- Born: April 27, 1913 Gatton, Queensland, Australia
- Died: June 17, 1996 (aged 83) Brisbane, Australia
- Education: University of Queensland
- Scientific career
- Fields: Mycology, botany, plant pathology, agricultural science

= John Errol Chandos Aberdeen =

Australian mycologist (1913–1996)

John Errol Chandos Aberdeen (April 27, 1913 – June 17, 1996) was an Australian botanist, mycologist and agricultural scientist.

Amongst his family he was known as Errol but from his schooldays onwards he was known as Jack. In 1926 Aberdeen attended the Church of England Grammar School in Brisbane where his academic studies resulted in him being named Dux of the school in 1931. In Australia Dux is the title given to the highest ranking student in academic, sporting or artistic achievement in each graduating year and can lead to university scholarships, which it indeed did for Aberdeen. He was awarded a scholarship to the University of Queensland and whilst he no doubt achieved this merit based on his academic performance he was also an avid cricketer, rugby player and school tennis champion for several years.

In 1931 his family began farming in Manly, Brisbane which may have provided the encouragement necessary for him to study Agricultural Science at the University of Queensland. On 1 May 1936, he achieved a Bachelor of Agricultural Science with Honours and joined the Queensland Department of Agriculture and Stock where he was appointed to the Plant Pathology Branch and worked on vegetable diseases. The department was focused heavily on tackling pest and disease problems most likely to impact agricultural production in Queensland and Aberdeen contributed greatly towards this goal, especially with his work on tomato crops.

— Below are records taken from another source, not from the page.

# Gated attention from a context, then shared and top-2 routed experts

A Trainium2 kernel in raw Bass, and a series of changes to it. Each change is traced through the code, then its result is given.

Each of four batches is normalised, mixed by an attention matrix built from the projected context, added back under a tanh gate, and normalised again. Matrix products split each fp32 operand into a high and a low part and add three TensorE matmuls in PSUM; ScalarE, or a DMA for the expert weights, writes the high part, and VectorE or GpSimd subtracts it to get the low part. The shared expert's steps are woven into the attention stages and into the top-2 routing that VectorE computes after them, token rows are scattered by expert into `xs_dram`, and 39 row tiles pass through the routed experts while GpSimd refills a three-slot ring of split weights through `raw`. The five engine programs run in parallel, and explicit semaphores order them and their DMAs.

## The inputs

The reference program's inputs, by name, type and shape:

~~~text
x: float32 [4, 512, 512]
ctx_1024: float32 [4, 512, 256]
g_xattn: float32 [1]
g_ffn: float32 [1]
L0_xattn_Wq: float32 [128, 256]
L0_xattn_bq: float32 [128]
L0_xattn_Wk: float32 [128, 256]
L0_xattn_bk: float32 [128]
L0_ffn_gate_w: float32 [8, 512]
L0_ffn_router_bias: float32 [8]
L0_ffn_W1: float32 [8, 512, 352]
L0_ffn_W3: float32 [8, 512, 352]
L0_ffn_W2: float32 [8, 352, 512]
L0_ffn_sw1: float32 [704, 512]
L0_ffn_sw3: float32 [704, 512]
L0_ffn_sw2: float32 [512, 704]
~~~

On 16 December 1941, shortly after the attack on Pearl Harbor Aberdeen enlisted in the Australian Army and was assigned to the 2/2nd Mobile Entomology Section where he worked on malaria control in New Guinea until the end of the war and was discharged on 10 December 1945, having achieved the rank of Major. On 6 March 1947, Major John Errol Chandos Aberdeen was mentioned in dispatches in the Commonwealth of Australia Gazette and London Gazette for distinguished services in the South-West Pacific area.

After the war Aberdeen returned to the Queensland Department of Agriculture and Stock and continued his research into tomato diseases. In 1948 he was appointed to a lectureship in the Department of Botany at the University of Queensland where he conducted research into rhizosphere fungi. On 5 May 1950, he was awarded the degree of Master of Agricultural Science and on 13 November 1958, he earned the award of Doctor of Philosophy for his work with fungi. Aberdeen resigned from this position in 1969 and joined the Queensland Agricultural College in Gatton as the head of the Department of Plant Industry.

In 1973 Aberdeen returned to the Department of Primary Industries where he continued his research into plant pathology. One of his duties in this position was liaising with the Queensland Police Service in their investigations of 'offences' related to the use of psychedelic mushrooms however after retiring in 1973 he pursued his pre-existing interest into the taxonomy of these fungi.

In 1958 Aberdeen collaborated with W.Jones to write the paper entitled 'A hallucinogenic toadstool published in the Australian Journal of Science. They described the distribution of Psilocybe cubensis across the valleys of Queensland and New South Wales.

During his retirement Aberdeen published a number of books on the mushroom species found in Queensland and engaged with members of the Queensland Naturalists' Club to document species found in the region and describe new species of mushroom including Leucocoprinus austrofragilis.

== Selected publications ==
During his life Aberdeen authored a number of books and journals about fungi, mushrooms and plant diseases including:

- 1936. Sooty moulds: with special reference to specimens occurring in Queensland. University of Queensland.
- 1946. Experiments in the control of bacterial wilt of tomatoes in south-eastern Queensland. Queensland Journal of Agricultural Science.
- 1949. Investigations on the phytotoxicity of Bordeaux mixture (4.4.40) with special reference to tomatoes. University of Queensland.
- 1954. Can I eat that toadstool? Queensland Naturalist.
- 1955. Quantitative methods for estimating the distribution of soil fungi. University of Queensland.
- 1956. Factors influencing the distribution of the fungi on plant roots. University of Queensland.
- 1958. Quantitative studies on the effects of a number of factors which influence the distribution of fungi in soil and rhizospheres. University of Queensland.
- 1958. A hallucinogenic toadstool. Australian Journal of Science vol. 21:149.
- 1962. Notes on Australian Lepiota in the Kew Herbarium. Kew Bulletin. 16(1).
- 1974. Larger Fungi: Hobby and Research. Queensland Naturalist.
- 1976. Common Queensland Mushrooms. Queensland Agricultural Journal.
- 1979. An introduction to the mushrooms, toadstools and larger fungi of Queensland. Queensland Naturalists' Club.
- 1992. Lepiotoid genera (Agaricales) in South-Eastern Queensland.